On the Beach forms a narrow diptych with Claire’s Camera: both are set in European countries in opposed times of the year; both feature Kim as a temperamental film professional jilted by a middle-aged filmmaker. But the driving perspective of the narrative is entirely the women’s rather than that of Hong’s alter-ego. Seo plays a wistful woman who has left her husband to move to Europe. Young-hee is spending time with Seo, but her thoughts are with her filmmaker-lover back home. The two women find European men attractive as well as gentle: they play piano for her, they serve her food and, most of all, they don’t question her. The Korean men Hong populates the film with, on the other hand, are just short of vultures. They are presented as presumptuous if not creepy, overbearing and unduly inquisitive. Young-hee tries to start her life anew in both Europe and back home, but is thwarted by Korean men in both cases: the European section ends with a Korean stalker literally carrying her away from a beach.

The uniform and unsubtle manner in which Korean men are caricatured here leads to only one inference: Hong is projecting. Excusing himself by pointing to the failing of all Korean men is no excuse, so he incriminates himself more directly in the inevitable, large dinner scene that forms the film’s climax. Young-hee’s filmmaker-lover is drinking with her and his group of assistants when the discussion shifts to his ongoing film. He talks about his personal approach to filmmaking, prompting Young-hee to wonder if it isn’t boring to talk about oneself all the time. The director’s coterie of yes-men mutters something about the irrelevance of subject matter. Young-hee launches into a righteous outburst questioning the director’s right to make films about his ex-lovers. The filmmaker breaks into tears over his own torment and diffuses the tension of the scene. Hong’s men are usually bumbling, but the serious director here is all the more comical in his seriousness. Hong is clearly in a self-flagellating mode, but his character contours are so soft, the strokes so light that it doesn’t feel exhibitionist in the way Lars von Trier’s recent works do.

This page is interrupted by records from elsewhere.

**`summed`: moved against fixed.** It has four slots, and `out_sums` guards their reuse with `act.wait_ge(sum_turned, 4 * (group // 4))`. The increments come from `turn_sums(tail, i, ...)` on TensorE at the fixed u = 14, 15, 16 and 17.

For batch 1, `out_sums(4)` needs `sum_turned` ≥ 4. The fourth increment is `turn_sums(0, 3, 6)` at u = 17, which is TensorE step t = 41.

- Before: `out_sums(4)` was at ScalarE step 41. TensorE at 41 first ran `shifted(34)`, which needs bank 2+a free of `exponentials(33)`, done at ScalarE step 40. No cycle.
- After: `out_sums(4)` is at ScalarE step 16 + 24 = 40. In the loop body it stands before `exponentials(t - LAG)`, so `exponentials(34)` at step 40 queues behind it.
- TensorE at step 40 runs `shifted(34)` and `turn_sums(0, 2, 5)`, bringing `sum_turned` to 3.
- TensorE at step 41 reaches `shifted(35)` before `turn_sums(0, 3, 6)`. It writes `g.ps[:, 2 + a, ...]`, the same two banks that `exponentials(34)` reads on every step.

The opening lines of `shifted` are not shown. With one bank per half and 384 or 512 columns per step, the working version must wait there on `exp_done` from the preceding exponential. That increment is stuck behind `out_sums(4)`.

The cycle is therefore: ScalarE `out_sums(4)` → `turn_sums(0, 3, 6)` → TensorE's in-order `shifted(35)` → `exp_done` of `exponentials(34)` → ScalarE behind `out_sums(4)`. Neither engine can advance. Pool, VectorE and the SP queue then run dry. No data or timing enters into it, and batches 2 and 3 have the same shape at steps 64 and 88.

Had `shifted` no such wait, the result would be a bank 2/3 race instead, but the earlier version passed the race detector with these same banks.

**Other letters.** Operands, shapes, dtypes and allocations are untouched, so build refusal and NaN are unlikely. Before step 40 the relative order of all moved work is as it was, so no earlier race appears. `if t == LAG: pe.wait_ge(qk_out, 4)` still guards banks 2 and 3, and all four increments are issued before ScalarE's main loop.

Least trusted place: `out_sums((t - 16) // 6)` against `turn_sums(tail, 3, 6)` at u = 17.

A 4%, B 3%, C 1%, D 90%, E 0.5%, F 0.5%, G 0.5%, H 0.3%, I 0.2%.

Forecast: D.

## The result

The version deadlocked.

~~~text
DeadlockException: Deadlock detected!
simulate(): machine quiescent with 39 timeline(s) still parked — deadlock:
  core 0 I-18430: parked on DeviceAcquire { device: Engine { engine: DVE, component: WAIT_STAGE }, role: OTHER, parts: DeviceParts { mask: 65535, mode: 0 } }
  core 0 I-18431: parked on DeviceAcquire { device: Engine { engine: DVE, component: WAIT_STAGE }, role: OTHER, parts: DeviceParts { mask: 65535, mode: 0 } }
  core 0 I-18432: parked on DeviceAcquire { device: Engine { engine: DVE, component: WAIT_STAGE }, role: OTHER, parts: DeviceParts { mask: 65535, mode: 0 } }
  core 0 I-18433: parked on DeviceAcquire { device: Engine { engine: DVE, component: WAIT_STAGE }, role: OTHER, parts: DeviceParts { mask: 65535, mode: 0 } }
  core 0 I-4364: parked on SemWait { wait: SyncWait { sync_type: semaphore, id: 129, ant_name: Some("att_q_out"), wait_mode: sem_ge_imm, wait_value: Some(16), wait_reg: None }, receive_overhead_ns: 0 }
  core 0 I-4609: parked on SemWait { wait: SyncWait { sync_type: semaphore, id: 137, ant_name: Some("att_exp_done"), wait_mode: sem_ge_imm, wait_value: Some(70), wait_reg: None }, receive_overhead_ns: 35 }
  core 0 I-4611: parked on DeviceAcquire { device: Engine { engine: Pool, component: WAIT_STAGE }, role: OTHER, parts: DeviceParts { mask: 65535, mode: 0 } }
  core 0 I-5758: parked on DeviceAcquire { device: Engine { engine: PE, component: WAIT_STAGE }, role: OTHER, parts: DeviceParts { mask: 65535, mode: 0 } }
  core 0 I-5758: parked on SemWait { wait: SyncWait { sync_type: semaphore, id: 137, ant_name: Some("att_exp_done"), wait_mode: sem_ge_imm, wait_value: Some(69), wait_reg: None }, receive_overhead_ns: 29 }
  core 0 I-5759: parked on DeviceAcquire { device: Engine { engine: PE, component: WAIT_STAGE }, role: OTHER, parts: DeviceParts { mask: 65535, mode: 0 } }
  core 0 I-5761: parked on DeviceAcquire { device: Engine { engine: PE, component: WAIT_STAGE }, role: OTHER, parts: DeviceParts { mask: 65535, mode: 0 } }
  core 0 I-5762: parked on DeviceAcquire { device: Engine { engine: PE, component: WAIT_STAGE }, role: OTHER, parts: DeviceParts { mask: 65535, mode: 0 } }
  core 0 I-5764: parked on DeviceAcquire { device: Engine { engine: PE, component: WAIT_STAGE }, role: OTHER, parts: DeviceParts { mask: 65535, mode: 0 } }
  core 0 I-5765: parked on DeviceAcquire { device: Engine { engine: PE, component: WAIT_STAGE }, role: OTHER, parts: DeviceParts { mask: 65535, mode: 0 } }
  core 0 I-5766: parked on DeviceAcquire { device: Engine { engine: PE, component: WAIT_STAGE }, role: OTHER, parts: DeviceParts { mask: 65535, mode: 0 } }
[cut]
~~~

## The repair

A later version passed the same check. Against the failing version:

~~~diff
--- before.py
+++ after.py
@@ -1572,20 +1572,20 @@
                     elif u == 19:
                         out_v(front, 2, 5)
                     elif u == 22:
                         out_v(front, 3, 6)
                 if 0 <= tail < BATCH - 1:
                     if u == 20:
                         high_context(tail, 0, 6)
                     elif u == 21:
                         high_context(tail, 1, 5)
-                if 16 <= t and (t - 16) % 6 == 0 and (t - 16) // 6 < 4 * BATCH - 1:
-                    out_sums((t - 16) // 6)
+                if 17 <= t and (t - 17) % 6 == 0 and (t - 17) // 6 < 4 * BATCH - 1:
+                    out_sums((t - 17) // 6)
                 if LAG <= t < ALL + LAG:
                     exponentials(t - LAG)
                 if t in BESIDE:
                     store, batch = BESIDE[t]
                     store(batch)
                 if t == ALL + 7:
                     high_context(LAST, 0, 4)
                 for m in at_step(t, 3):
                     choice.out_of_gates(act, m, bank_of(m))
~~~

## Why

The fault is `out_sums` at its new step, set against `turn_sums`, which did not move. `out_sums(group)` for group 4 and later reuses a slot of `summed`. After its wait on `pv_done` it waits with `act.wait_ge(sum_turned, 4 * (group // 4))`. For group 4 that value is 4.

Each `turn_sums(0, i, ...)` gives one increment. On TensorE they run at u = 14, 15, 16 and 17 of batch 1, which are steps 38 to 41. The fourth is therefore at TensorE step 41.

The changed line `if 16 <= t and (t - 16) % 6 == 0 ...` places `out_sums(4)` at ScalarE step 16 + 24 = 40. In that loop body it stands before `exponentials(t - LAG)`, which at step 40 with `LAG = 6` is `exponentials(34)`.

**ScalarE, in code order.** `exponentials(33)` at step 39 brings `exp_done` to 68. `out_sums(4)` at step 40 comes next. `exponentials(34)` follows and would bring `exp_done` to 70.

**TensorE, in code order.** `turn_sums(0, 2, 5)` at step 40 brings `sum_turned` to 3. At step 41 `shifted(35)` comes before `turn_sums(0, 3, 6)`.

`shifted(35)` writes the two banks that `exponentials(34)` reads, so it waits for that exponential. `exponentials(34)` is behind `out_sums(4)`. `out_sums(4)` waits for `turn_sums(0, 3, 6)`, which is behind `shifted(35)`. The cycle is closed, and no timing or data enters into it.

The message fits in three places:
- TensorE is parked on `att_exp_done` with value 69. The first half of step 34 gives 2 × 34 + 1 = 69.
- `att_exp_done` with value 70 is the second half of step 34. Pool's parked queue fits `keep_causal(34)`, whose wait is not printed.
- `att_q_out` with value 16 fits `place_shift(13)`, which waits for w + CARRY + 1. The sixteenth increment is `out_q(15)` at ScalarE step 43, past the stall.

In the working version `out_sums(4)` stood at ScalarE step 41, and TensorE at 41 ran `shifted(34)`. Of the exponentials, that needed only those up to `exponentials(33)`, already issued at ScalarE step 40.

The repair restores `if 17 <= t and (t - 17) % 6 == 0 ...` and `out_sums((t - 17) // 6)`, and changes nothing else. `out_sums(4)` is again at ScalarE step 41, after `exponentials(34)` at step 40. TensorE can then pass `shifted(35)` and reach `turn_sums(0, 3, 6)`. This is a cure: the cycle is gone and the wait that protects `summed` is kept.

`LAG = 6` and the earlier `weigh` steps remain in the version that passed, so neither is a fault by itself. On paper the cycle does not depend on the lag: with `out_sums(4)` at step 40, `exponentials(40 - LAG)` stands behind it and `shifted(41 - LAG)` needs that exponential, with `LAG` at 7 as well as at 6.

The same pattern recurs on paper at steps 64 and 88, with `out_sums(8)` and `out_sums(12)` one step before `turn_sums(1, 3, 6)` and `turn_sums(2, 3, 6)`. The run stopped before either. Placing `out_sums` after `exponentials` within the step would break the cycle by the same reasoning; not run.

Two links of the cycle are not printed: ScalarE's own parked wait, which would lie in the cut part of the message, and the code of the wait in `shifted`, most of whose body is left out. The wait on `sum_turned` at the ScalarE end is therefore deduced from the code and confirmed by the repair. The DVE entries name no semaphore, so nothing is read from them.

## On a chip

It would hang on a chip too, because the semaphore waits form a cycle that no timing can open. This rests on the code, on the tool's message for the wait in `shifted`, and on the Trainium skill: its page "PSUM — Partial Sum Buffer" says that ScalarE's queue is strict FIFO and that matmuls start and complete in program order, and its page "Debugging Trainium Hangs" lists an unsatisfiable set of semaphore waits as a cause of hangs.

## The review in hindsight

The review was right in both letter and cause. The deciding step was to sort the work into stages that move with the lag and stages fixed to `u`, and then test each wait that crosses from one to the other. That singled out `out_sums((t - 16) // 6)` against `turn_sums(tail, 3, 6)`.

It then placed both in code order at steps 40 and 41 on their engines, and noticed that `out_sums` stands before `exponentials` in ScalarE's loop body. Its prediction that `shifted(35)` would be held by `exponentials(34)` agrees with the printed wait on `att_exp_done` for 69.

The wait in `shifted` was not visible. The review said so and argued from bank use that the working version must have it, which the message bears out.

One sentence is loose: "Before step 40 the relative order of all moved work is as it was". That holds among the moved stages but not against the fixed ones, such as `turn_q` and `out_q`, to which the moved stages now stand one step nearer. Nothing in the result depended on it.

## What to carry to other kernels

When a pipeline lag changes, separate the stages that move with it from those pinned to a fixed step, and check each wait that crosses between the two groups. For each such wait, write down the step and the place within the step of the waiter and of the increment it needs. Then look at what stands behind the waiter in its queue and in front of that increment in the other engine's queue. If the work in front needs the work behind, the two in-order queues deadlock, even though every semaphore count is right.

While On the Beach fails its male characters, it gives its women characters the space and voice they deserve. Although structured around absent men, the first part of the film is simply images of women eating, walking, talking and shopping together. Young-hee gets to deliver a long tirade on love during a binge and then kiss another woman, Jun-hee (Song Seon-mi), with whom she develops something resembling a romance. And in what counts as a shooting star in Hong’s cinematic sky, she gets a solo shot in which she smokes and sings a song. In the final shot of the film, she wakes up at a beach to thank a man whose feet alone we see. Hong’s cinema has prepared us to expect this to turn into a two shot. But no. Framed against a vast grey sky, Young-hee bows to a void and walks away alone—a reversal of the first segment’s ending and a radical assertion of solitude in a cinematic universe mortified by that thought.

Parasite

[Spoilers below]

In the inaugural shot of Bong Joon-ho’s masterful new film, Parasite, the camera glides down from the view of a window, taking us into a netherworld where the Kim family lives. The setting is a semi-basement, a two-room residence whose only access to natural light is through this window. The family of four is leeching its internet from the Wi-Fi connection upstairs. The Kims are unemployed and make a living in the underground economy folding boxes for a pizza service. A public exterminator passes by and floods the house with smoke as the family continues folding its boxes. By the time the film ends in a green and sunny garden, however, we aren’t sure who the parasites are. Like Kore-eda’s Shoplifters, the previous Palme d’Or winner, Parasite describes a society whose marginalized figures find it necessary to bend the rules of the game just to stay afloat. Even more, it presents a contemporary dystopia in which the working-class has to fight against itself for social ascendancy.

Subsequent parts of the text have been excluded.